Ein Abstrich für das Testverfahren auf das Virus SARS-CoV-2 (Symbolfoto).

Foto: Sebastian Gollnow / dpa

Stationsärztin des St. Adolf-Stift in Quarantäne. Kollegen und Patienten, mit denen sie Kontakt hatte, wurden getestet.

Reinbek. Am Montag hat sich die Zahl der Corona-Infizierten im Kreis Stormarn auf 60 erhöht. Dazu gehört auch eine Stationsärztin des Krankenhauses St. Adolf-Stift. Das bestätigte Kliniksprecherin Andrea Schulz-Colberg. Die 50 Jahre alte Ärztin befinde sich in häuslicher Quarantäne. „Sie war nicht in einem Risikogebiet und hatte keinen Kontakt zu Corona-Patienten“, so Schulz-Colberg. Die Klinik hatte prophylaktisch alle Mitarbeiter testen lassen, die Erkältungssymptome aufwiesen. Aus Sicherheitsgründen würden nun alle Patienten getestet, mit denen die Ärztin Kontakt hatte.

Drei infizierte Männer und drei Frauen im Reinbeker Klinik

Das St. Adolf-Stift hat inzwischen sechs Personen stationär aufgenommen, die positiv auf das Coronavirus getestet wurden. Schulz-Colberg: „Es sind drei Männer und drei Frauen im Alter zwischen 31 und 90 Jahren.“ Ihr Zustand sei durchweg stabil, weshalb sie nicht auf der Intensivstation liegen. Eine erhebliche Lungenerkrankung liege in keinem Fall vor. Es würden vor allem fiebersenkende Medikamente verabreicht, ein Patient bekomme eine „höhere Sauerstoff-Konzentration.“ Die derzeit zwei Isolierstationen im Adolf-Stift haben 29 Betten in 18 Zimmern.

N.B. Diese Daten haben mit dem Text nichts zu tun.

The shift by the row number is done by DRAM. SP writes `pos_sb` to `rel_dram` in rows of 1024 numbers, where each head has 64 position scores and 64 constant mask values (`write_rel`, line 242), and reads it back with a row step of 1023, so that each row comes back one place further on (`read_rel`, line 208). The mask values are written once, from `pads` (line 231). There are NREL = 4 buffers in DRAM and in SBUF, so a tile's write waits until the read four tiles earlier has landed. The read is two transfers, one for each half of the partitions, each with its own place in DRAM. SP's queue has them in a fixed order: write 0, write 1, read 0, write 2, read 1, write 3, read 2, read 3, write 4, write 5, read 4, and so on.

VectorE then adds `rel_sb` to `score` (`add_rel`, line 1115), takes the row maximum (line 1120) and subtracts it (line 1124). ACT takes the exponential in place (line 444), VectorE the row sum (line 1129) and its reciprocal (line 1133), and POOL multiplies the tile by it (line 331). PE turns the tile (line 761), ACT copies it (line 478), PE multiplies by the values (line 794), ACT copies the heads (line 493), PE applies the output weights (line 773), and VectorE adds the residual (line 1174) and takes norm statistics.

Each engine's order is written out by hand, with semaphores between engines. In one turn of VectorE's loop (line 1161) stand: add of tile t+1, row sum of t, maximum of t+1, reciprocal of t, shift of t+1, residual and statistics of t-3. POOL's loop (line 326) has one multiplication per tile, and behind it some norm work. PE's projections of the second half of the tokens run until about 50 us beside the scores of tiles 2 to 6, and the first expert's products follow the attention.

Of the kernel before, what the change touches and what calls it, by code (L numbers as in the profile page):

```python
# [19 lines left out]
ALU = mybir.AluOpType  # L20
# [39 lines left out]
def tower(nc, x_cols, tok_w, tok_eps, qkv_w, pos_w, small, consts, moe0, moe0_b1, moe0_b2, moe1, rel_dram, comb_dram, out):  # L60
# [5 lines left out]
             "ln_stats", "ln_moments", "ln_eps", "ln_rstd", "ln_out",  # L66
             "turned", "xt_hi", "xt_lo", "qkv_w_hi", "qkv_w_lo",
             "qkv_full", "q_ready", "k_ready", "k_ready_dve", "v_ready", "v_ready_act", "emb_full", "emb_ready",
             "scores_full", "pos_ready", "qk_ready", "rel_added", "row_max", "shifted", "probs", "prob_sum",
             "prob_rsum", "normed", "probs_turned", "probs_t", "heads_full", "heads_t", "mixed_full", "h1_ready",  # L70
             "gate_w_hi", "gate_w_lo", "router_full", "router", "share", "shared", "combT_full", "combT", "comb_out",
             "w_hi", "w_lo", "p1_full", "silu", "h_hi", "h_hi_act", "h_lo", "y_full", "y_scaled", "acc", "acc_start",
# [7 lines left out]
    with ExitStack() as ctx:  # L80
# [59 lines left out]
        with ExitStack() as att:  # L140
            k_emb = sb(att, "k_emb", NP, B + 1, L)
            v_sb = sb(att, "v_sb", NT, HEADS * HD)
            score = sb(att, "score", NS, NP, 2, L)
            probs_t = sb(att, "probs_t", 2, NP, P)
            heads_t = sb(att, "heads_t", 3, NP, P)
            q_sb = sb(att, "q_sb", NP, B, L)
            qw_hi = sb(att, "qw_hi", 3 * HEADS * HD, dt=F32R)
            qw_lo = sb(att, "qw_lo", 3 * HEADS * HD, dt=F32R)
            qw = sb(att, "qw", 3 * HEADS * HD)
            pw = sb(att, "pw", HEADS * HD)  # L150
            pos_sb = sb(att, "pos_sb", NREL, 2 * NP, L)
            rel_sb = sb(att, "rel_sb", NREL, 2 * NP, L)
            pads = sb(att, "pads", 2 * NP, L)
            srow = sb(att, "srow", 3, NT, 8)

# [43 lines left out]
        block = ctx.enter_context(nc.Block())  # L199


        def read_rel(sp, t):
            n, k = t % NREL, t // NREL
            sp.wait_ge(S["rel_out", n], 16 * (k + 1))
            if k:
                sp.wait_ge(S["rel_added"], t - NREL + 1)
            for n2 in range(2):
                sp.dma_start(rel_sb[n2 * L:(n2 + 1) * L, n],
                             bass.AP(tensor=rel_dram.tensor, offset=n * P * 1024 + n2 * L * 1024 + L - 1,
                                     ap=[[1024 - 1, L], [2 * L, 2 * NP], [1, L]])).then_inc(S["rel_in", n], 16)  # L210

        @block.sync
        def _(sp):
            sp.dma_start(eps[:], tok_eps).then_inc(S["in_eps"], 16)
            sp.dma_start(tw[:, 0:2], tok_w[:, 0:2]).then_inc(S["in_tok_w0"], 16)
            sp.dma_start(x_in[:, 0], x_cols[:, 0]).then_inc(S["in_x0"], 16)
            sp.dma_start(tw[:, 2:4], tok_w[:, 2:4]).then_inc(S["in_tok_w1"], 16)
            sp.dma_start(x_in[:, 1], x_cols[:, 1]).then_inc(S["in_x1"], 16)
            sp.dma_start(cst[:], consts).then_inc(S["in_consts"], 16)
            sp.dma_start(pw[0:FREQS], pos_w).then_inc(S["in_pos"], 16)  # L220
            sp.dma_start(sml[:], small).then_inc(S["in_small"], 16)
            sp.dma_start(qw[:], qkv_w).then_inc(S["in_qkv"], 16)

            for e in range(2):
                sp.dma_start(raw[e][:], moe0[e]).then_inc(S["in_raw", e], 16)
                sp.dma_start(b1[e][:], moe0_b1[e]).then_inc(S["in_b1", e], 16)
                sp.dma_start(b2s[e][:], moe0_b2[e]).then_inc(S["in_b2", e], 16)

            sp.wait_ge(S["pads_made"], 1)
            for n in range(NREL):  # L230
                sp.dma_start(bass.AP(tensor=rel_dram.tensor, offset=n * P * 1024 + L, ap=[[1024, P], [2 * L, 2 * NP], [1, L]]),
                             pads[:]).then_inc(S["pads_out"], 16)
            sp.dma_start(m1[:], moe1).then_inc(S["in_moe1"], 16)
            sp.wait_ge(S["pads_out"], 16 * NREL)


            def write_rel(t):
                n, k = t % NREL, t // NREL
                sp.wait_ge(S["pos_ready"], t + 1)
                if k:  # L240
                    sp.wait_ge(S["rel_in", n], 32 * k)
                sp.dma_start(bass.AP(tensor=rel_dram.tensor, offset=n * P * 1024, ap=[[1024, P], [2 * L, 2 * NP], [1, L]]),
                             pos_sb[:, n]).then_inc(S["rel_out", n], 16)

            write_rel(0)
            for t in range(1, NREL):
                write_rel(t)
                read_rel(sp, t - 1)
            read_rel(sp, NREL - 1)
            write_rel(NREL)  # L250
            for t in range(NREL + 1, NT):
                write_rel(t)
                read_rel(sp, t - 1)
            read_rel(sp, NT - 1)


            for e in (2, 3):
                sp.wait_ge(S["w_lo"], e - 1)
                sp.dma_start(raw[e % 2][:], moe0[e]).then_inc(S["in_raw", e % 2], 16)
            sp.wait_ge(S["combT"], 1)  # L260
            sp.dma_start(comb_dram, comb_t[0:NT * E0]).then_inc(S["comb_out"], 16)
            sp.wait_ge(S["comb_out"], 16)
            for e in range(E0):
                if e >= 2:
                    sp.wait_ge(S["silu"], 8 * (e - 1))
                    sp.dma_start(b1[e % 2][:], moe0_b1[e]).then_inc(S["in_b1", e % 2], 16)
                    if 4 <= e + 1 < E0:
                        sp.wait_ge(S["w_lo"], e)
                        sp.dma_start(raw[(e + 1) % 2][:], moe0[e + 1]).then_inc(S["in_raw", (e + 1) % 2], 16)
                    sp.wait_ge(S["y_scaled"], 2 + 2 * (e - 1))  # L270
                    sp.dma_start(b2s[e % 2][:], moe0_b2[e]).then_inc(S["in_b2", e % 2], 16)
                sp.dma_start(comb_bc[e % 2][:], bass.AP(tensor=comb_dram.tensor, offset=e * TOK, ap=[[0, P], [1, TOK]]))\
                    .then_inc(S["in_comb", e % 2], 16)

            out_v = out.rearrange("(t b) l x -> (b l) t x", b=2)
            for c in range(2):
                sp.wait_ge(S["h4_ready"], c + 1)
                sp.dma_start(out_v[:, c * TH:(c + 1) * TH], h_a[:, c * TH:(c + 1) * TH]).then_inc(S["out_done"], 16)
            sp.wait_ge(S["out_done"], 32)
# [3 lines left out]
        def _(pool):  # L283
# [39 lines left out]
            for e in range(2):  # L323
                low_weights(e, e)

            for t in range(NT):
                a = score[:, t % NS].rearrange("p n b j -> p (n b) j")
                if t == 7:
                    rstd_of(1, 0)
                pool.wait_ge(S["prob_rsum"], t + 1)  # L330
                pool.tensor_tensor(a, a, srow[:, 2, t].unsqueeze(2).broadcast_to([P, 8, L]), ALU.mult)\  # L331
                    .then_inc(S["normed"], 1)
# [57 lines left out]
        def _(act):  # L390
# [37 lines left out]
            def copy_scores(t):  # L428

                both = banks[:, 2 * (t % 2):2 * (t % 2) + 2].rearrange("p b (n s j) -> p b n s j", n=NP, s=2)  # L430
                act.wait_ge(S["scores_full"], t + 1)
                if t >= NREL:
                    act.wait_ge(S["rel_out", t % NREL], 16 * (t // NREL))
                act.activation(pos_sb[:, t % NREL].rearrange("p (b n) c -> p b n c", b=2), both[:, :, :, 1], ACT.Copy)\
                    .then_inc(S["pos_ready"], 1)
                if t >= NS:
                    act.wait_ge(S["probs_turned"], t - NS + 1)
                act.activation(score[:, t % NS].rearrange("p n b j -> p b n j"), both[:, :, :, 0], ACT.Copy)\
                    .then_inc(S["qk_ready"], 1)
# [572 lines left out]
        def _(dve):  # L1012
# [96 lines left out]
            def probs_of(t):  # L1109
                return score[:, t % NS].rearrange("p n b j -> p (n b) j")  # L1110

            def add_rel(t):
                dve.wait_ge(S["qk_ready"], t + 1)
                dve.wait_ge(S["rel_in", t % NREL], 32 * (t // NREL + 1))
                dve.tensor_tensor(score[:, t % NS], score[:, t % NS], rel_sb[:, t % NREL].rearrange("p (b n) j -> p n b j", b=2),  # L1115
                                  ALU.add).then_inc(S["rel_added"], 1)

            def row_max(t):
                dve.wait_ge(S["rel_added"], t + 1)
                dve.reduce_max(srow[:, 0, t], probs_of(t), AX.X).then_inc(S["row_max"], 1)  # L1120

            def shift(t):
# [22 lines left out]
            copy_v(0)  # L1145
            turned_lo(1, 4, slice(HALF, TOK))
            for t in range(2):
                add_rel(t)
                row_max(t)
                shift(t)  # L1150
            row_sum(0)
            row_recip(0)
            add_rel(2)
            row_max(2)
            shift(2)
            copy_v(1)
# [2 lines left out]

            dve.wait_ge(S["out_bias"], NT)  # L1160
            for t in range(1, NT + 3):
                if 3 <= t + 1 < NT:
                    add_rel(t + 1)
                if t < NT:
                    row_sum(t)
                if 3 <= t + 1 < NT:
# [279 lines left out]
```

Ahrensburg und Bargteheide kontrollieren das Kontaktverbot

Unterdessen haben die Städte Ahrensburg und Bargteheide zusätzliche Sicherheitsdienste beauftragt, um die Ordnungsämter bei den Kontrollen des am Montag noch einmal verschärften Kontaktverbots – jetzt dürfen nur noch zwei Personen gemeinsam unterwegs sein – zu unterstützen. „Ziel ist es, die Kontrollen der Polizei auf Schulhöfen sowie Sport- und Spielplätzen zu unterstützen“, so Bargteheides Bürgermeisterin Birte Kruse-Gobrecht. Bereits in der Vorwoche hatten Mitarbeiter der Sicherheitsfirma die Lage vor dem Rathaus überwacht. Jetzt stünden Aufklärung und Information an erster Stelle. „Um die Ausbreitung des Coronavirus zu verlangsamen, müssen soziale Kontakte auf ein Minimum beschränkt werden“, so Kruse-Gobrecht. Verstöße könnten nicht geduldet werden.

(Anm.: In einer früheren Version dieses Artikels hatten wir berichtet, dass alle Mitarbeiter der Reinbeker Klinik routinemäßig getestet wurden. Diesen Fehler haben wir korrigiert.)